Lloyd Evans has narrated this article for you to listen to.

The old man next door asked me to collect his parcel from the food bank. ‘Sure,’ I said. I joined a queue of 20 starvelings outside a chapel in the East End. Most were migrants carrying rucksacks or bags for life, and there were a few Cockney mums with fidgety nippers in tow. Everyone in the queue had a mobile phone – which is normal these days – and most were dressed for the Olympic Games in Adidas sprint shoes, Nike jogging pants and Reebok breathable weightlifting shirts. I felt distinctly under-dressed in my Oxfam castoffs. Despite their keep-fit attire, many of the applicants seemed to be on the corpulent side, and one or two had stepped proudly out of the closet and were openly obese. Good for them.

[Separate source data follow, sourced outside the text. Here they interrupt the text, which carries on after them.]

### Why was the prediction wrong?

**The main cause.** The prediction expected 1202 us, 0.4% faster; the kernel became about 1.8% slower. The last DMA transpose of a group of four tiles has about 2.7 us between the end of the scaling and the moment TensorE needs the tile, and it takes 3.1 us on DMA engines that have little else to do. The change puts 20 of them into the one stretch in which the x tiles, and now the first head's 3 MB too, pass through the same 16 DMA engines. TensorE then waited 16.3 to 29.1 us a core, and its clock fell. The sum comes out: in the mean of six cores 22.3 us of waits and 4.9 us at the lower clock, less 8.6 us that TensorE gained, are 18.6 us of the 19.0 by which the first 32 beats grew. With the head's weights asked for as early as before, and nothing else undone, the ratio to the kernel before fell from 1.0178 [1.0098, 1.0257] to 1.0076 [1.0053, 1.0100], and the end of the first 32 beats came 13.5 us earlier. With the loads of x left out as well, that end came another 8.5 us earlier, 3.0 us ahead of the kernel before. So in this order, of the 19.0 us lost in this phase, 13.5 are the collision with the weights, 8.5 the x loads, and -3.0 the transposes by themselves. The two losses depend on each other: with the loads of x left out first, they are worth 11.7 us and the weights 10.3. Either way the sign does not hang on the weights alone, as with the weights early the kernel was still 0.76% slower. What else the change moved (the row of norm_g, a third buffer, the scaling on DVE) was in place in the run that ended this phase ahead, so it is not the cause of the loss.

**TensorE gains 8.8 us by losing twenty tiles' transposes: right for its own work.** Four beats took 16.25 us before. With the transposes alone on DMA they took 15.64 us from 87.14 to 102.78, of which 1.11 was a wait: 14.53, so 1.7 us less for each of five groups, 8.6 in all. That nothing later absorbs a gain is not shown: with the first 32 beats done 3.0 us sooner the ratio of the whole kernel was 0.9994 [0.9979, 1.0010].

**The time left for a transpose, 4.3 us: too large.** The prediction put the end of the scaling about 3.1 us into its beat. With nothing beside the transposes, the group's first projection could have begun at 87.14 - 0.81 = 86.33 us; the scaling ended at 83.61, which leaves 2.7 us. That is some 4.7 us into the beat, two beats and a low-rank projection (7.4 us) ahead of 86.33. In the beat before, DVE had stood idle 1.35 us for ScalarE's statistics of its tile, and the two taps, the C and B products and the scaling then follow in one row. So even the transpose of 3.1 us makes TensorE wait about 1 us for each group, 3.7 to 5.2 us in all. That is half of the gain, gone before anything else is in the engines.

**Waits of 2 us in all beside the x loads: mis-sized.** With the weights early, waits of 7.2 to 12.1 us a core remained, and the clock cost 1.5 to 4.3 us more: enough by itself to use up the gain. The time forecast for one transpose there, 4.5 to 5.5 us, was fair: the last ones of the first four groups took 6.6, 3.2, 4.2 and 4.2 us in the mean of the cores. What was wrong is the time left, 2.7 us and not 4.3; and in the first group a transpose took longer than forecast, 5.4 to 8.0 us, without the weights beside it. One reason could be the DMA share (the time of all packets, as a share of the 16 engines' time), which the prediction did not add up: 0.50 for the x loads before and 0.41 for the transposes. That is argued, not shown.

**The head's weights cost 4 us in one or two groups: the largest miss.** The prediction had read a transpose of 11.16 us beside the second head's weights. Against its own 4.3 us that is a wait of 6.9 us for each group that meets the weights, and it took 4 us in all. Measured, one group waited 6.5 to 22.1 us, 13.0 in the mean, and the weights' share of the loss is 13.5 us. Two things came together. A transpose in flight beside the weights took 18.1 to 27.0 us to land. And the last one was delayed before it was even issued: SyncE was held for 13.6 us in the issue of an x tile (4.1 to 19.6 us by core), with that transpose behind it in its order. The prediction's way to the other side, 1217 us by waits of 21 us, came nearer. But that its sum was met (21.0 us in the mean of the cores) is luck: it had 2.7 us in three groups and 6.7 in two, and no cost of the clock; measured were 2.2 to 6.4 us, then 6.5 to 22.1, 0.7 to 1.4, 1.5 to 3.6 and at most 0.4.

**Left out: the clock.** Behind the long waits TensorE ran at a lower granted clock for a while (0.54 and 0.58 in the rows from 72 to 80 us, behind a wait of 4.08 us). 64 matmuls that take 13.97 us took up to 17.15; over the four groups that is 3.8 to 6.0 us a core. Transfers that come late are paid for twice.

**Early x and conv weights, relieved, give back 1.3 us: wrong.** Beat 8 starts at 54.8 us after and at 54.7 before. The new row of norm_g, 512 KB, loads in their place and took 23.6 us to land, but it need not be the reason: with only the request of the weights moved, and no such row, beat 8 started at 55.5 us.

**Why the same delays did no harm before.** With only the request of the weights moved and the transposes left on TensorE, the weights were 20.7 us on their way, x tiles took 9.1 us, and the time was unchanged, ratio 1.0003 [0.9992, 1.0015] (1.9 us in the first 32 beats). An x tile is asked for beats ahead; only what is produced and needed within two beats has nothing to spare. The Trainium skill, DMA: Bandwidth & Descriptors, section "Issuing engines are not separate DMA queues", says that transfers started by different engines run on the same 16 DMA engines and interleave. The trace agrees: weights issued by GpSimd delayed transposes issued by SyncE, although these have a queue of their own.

A brightly lit Anglican chapel had been systematically stripped of any reference to Christ

After waiting in a gale for 25 minutes, I was ushered into a brightly lit Anglican chapel which had been systematically stripped of any reference to Christ, the cross, the commandments and so on. Nailed to the walls were abstract posters bearing mottos for zombies: ‘We Are All One’ and ‘My Spirit Shall Bring You Life’.

I filled in a form and took a seat opposite an elderly adjudicator whose wrinkled face was hidden by a surgical mask. ‘Is English your first language?’ she asked. I told her that I was collecting food for an elderly neighbour and she queried the reason I’d given on the form. I wrote ‘debt’ as it sounded better than ‘grinding poverty’ or ‘starvation’. She said: ‘Let’s put “rent arrears” as it’s more sympatico.’ ‘OK,’ I said, ‘but why?’ She misheard me. ‘Sympatico,’ she explained. ‘It’s Italian.’

She showed me the options on a laminated sheet with the words and symbols printed adjacently, as pub signs are, to help the illiterate.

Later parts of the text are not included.